These are logs from one okta application with multitenancy configured

2

Hi @spliakos

Are you accessing both “Kibana_A” and “Kibana_B” from the same web browser ?

Could you please try either: 1) using a new “incognito” window, 2) clearing the browser cache, 3) using separate browsers / machines ?

3

Hi @Eugene7 , yes, I have tried using incognito and/or different browser, but every time from same machine. I have also tried clearing browser cache. I get the same 500 error in case of kl.exampleB.io while everything works as intended in case of kl.exampleA.io.
The errors I see in the logs are as above.

4

Hey @spliakos

Just chimming in, I seen this error.

 "http:// kl.exampleB.io/auth/saml/login?nextUrl=%2F&redirectHash=false","message":"Internal Server Error"}

I assume its from this configuration below.

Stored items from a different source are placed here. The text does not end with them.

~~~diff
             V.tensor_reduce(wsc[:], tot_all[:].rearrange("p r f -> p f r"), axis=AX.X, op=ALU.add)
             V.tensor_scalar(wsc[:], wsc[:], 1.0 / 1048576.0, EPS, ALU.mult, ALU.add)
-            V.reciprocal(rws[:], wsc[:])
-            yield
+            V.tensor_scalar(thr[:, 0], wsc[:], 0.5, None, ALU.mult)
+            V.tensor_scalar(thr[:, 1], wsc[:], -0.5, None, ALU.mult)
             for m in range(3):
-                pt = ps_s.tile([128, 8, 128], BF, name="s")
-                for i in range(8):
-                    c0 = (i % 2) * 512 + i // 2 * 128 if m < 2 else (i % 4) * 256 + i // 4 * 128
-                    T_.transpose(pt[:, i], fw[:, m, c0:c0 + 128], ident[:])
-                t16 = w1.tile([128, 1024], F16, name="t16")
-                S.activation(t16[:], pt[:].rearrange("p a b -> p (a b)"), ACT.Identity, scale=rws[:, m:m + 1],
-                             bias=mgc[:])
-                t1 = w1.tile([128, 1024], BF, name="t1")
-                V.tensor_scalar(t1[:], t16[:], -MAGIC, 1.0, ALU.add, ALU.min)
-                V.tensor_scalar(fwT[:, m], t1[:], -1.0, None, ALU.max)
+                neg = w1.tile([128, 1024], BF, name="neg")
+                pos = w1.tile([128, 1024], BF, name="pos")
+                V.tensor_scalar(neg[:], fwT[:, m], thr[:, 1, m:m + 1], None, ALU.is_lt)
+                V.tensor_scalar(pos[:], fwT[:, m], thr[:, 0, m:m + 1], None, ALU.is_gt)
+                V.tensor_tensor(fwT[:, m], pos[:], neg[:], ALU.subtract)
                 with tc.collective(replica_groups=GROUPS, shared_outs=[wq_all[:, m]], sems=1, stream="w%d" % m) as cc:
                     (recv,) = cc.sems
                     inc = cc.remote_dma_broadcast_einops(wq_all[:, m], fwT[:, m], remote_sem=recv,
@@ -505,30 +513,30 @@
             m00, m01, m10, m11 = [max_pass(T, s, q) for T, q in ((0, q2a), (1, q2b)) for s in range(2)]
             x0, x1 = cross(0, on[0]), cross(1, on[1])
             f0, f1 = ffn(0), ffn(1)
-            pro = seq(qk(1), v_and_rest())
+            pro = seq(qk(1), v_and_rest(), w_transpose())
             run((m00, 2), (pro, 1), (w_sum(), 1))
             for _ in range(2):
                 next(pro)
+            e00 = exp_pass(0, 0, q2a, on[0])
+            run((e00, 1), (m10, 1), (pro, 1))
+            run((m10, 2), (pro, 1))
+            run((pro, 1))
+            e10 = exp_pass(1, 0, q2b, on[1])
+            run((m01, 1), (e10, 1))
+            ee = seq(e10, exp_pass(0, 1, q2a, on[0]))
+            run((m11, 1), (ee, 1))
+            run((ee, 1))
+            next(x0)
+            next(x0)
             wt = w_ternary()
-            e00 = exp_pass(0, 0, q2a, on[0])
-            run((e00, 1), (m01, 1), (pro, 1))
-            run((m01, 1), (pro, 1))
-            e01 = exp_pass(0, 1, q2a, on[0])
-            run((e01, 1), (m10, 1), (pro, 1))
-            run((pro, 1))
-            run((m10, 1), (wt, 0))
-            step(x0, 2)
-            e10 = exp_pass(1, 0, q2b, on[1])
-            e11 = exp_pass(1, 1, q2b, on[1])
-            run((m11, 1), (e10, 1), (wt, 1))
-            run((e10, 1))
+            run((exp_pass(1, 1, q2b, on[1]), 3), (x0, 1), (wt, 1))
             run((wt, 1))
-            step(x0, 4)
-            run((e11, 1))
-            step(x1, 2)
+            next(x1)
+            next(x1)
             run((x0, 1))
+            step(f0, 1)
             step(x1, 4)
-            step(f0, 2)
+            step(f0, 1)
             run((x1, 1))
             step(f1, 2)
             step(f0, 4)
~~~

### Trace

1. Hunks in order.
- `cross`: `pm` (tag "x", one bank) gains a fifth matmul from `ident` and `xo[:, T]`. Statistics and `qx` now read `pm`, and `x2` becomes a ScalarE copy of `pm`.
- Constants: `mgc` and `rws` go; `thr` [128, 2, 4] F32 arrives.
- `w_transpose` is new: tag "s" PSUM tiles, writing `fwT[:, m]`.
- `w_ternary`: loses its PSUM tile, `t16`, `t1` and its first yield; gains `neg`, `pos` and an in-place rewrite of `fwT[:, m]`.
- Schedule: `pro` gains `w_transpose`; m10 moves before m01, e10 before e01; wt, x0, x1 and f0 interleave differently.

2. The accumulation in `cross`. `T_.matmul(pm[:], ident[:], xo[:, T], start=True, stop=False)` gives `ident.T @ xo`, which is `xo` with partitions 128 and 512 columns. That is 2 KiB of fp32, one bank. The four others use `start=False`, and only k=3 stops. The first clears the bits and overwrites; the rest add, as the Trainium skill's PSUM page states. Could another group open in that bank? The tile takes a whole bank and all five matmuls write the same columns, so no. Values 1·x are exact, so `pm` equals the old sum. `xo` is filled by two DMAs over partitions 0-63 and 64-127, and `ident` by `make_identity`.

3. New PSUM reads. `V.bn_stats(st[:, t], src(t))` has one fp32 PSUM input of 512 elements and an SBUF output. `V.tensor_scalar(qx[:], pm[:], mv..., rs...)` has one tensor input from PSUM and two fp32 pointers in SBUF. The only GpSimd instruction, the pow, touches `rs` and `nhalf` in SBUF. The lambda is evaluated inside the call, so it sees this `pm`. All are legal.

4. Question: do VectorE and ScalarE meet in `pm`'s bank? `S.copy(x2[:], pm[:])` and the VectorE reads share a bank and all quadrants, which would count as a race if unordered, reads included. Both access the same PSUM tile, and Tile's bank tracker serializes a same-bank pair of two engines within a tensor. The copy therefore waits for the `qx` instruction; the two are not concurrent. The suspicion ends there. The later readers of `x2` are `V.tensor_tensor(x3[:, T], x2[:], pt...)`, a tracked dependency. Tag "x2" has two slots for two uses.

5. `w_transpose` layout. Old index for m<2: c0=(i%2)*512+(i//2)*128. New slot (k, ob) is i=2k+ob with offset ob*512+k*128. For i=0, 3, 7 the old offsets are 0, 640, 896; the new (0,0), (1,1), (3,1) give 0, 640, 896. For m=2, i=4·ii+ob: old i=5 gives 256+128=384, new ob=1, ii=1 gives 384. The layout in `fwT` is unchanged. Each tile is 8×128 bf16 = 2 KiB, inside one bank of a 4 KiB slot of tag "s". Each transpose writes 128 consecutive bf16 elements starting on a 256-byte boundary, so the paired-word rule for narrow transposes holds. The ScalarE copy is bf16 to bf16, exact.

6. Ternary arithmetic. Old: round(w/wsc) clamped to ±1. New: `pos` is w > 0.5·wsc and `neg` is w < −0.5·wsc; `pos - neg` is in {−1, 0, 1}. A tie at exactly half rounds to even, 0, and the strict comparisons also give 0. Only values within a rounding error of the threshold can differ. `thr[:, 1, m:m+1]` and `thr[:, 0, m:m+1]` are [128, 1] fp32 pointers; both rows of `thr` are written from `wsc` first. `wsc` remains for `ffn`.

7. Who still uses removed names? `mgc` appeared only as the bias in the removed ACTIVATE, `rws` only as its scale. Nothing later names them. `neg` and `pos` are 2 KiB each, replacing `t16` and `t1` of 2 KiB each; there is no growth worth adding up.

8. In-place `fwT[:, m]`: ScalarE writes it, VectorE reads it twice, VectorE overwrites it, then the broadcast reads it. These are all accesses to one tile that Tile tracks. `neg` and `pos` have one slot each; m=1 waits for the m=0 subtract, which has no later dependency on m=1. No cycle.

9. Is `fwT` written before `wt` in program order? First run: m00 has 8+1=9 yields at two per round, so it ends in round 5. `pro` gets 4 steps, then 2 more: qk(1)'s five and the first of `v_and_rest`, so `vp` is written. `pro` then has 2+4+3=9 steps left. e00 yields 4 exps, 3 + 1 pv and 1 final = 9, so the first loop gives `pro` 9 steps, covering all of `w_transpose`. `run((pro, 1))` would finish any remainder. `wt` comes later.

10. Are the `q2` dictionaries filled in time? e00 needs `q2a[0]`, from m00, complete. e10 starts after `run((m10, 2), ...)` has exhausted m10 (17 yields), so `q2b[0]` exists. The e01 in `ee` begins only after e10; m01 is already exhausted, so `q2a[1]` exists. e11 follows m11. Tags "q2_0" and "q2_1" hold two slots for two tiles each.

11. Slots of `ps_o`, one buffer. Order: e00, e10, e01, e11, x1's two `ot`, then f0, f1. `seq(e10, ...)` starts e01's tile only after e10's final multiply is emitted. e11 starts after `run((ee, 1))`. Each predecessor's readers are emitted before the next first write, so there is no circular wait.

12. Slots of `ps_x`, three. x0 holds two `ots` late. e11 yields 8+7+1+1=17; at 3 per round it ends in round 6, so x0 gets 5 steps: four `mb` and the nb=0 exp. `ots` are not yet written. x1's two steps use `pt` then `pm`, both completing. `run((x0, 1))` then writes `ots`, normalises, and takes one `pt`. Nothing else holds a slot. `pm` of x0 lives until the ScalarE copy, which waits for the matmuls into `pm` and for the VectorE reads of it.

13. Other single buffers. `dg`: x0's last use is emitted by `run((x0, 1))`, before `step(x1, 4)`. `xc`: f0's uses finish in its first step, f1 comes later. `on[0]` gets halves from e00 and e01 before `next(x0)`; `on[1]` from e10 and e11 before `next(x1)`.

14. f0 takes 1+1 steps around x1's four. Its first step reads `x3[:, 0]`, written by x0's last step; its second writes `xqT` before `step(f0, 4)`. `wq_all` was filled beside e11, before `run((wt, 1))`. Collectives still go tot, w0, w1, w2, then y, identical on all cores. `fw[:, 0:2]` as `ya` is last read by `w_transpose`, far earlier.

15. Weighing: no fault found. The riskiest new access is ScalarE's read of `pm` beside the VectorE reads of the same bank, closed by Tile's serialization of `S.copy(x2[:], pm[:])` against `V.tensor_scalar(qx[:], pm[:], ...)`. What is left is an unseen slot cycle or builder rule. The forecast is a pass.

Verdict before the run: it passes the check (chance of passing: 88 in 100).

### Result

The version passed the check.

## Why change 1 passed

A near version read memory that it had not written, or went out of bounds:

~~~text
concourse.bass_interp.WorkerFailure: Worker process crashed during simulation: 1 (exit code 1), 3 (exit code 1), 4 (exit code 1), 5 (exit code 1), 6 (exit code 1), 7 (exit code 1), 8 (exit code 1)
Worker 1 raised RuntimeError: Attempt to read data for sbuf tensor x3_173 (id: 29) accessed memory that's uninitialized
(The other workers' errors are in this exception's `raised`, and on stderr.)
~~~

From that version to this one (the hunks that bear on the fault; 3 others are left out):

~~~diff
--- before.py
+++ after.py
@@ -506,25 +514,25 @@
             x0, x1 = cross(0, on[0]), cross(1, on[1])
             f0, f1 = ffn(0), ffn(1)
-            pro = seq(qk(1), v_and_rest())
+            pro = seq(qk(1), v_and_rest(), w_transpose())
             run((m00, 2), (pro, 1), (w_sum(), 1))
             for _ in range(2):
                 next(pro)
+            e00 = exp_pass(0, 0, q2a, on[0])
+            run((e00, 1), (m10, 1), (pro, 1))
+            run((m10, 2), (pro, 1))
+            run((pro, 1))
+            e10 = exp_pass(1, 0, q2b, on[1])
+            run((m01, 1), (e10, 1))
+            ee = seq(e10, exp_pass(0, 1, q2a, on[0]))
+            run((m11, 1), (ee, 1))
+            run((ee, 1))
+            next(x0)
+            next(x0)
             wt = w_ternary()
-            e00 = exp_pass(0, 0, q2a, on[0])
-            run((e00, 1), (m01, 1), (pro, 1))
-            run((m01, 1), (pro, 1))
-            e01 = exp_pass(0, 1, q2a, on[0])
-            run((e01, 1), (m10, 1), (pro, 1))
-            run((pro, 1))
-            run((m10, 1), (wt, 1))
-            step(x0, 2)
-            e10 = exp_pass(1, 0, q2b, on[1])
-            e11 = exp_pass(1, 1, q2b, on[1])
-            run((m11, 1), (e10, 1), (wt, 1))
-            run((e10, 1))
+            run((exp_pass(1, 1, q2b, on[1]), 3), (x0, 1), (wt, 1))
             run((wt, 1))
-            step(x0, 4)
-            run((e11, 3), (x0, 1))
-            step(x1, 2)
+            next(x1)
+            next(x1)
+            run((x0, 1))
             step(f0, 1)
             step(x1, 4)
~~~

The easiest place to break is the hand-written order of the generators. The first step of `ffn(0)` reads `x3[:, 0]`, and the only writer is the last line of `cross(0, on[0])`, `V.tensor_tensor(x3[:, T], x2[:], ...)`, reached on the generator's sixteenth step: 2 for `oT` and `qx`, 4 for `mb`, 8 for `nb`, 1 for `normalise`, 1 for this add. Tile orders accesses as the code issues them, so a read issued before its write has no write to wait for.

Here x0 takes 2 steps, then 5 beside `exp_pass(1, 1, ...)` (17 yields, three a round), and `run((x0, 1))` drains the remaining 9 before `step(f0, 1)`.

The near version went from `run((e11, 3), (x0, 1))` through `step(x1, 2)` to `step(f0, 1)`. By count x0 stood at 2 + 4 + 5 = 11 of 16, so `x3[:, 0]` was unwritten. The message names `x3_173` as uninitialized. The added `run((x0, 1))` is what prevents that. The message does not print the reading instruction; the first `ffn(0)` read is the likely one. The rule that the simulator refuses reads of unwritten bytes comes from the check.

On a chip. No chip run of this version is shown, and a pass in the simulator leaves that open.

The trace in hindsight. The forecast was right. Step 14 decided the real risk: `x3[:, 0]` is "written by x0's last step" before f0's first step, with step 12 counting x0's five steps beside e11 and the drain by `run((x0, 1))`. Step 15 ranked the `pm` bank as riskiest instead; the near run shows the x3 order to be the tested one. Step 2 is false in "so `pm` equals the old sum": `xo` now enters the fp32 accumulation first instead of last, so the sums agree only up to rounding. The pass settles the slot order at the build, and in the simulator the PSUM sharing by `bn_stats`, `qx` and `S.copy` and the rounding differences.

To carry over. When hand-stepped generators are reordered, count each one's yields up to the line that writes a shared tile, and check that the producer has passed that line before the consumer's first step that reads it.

I also seen this in your config.

transport_enabled: false

Question: Is that your fullpath?

plugins.security.ssl.transport.pemcert_filepath: tls/node.pem

Question2: Does this

plugins.security.nodes_dn:
  - 'CN=osearch-logs-*.stg.internal,OU=infra,O=Dino,C=ES'

Match this?

5

Hey @Gsmitt, sorry for late response.
To answer your questions now:

  • Question1: No this is not the full path, it’s the relative path from the installation directory.

  • Question2: No, this matches the Opensearch nodes internal domain hostnames.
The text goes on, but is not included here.